Observation #3 - ServiceNow uses an RRDTool Database to Store Monitoring data

This leads us to a another discovery, that all this data is being parsed from an Round Robin Database (RRD), and then there are supporting tables in ServiceNow which define the data refresh intervals (spoiler, they all refresh every 2min), and information about the Round Robin Archive. I found a good introduction to RRD here.

Observation #4 - ServiceNow Undocumented Monitoring APIs

While snooping around in the client side javascript, I found reference to the APIs which are called to provide the data. The sys_id’s needed to call these APIs are the in jrobin tables, and there is also other client side parameters.

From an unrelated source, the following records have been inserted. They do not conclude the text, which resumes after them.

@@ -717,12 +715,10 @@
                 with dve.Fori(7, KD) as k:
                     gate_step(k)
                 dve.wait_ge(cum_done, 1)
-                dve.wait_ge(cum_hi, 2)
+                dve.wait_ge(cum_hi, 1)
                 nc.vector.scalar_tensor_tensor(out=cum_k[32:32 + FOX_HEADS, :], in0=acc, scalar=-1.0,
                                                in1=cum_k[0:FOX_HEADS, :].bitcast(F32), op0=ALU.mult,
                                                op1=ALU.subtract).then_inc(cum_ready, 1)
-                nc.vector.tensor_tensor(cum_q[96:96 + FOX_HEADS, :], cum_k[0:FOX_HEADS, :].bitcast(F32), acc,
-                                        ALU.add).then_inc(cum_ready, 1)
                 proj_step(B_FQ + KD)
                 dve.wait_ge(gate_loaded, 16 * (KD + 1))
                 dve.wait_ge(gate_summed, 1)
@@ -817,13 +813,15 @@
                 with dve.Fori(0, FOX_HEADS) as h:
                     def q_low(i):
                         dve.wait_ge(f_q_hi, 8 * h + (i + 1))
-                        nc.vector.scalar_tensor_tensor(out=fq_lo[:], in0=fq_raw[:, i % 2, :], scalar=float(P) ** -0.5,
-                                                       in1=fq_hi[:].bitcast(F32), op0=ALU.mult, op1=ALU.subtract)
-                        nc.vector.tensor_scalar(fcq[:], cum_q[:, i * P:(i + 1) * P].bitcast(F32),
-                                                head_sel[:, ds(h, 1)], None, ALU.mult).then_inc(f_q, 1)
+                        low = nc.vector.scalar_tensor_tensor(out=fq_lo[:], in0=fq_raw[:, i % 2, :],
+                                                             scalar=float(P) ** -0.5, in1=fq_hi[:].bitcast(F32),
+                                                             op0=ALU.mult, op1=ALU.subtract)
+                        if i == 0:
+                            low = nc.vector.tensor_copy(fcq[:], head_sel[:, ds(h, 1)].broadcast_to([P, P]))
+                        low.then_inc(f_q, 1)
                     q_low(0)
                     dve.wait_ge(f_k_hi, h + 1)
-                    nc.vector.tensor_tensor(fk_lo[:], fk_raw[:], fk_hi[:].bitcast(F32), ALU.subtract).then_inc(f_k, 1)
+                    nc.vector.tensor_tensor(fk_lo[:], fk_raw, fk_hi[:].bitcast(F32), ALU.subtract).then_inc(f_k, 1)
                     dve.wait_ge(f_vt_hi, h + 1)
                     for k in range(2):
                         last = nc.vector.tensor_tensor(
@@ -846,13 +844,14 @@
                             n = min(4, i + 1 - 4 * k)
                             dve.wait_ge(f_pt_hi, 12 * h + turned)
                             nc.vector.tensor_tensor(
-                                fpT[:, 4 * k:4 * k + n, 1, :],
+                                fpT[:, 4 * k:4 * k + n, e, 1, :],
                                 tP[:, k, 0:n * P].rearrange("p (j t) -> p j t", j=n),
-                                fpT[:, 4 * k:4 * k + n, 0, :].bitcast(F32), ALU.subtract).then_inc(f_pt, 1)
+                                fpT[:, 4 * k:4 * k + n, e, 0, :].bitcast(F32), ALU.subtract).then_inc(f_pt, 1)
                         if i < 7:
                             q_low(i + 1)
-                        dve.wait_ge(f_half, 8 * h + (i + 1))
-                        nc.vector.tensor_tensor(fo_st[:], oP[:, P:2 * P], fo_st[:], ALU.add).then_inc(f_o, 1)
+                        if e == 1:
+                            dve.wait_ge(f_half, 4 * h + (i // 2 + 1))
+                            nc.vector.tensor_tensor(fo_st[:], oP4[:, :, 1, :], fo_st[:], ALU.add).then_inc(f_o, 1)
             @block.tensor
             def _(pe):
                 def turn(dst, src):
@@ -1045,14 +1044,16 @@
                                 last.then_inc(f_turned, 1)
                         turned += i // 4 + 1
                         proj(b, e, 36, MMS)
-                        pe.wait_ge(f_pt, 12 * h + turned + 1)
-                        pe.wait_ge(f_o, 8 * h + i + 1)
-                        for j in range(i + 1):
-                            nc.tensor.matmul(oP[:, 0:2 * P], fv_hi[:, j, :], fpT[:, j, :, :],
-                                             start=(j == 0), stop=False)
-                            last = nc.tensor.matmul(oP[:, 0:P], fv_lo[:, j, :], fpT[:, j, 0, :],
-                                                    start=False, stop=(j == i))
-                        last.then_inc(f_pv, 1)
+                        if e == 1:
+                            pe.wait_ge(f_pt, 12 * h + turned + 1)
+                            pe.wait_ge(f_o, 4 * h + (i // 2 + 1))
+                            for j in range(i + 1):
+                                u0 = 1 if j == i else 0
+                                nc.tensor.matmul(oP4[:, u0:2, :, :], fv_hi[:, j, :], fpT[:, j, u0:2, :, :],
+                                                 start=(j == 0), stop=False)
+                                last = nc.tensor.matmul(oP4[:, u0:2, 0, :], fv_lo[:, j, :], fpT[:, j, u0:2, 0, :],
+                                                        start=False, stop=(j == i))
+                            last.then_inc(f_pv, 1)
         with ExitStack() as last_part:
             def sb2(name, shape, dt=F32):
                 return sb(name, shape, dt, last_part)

p = "/api/now/v1/performance_dashboards/data_categories",
f = "/api/now/v1/performance_dashboards/graphs/overlays",
m = "/api/now/v1/performance_dashboards/graphs/category/<dataCategoryId>",
g = "/api/now/v1/performance_dashboards/graphs/<graphSysId>",
y = "/api/now/v1/performance_dashboards/events",
v = "/api/now/v1/performance_dashboards/nodes",
_ = "api/now/v1/performance_dashboards/suggestions"

Future Observations…

I would like to look more into the list of jrobin_graph_line’s and understand how the aggregator relates to the data source (jrobin_datasource).

I want to do some testing and see what format and parameters are needed to use those Performance Dashboards APIs.

I find it interesting how rrd4j appears to be the more widely adopted java port of RRDTool, vs jrobin. I could see ServiceNow eventually move to this, if they don’t discontinue or entirely re-structure their db monitoring backend. But ServiceNow has stuck with JRobin since 2006, so I find it doubtful it would change any time soon.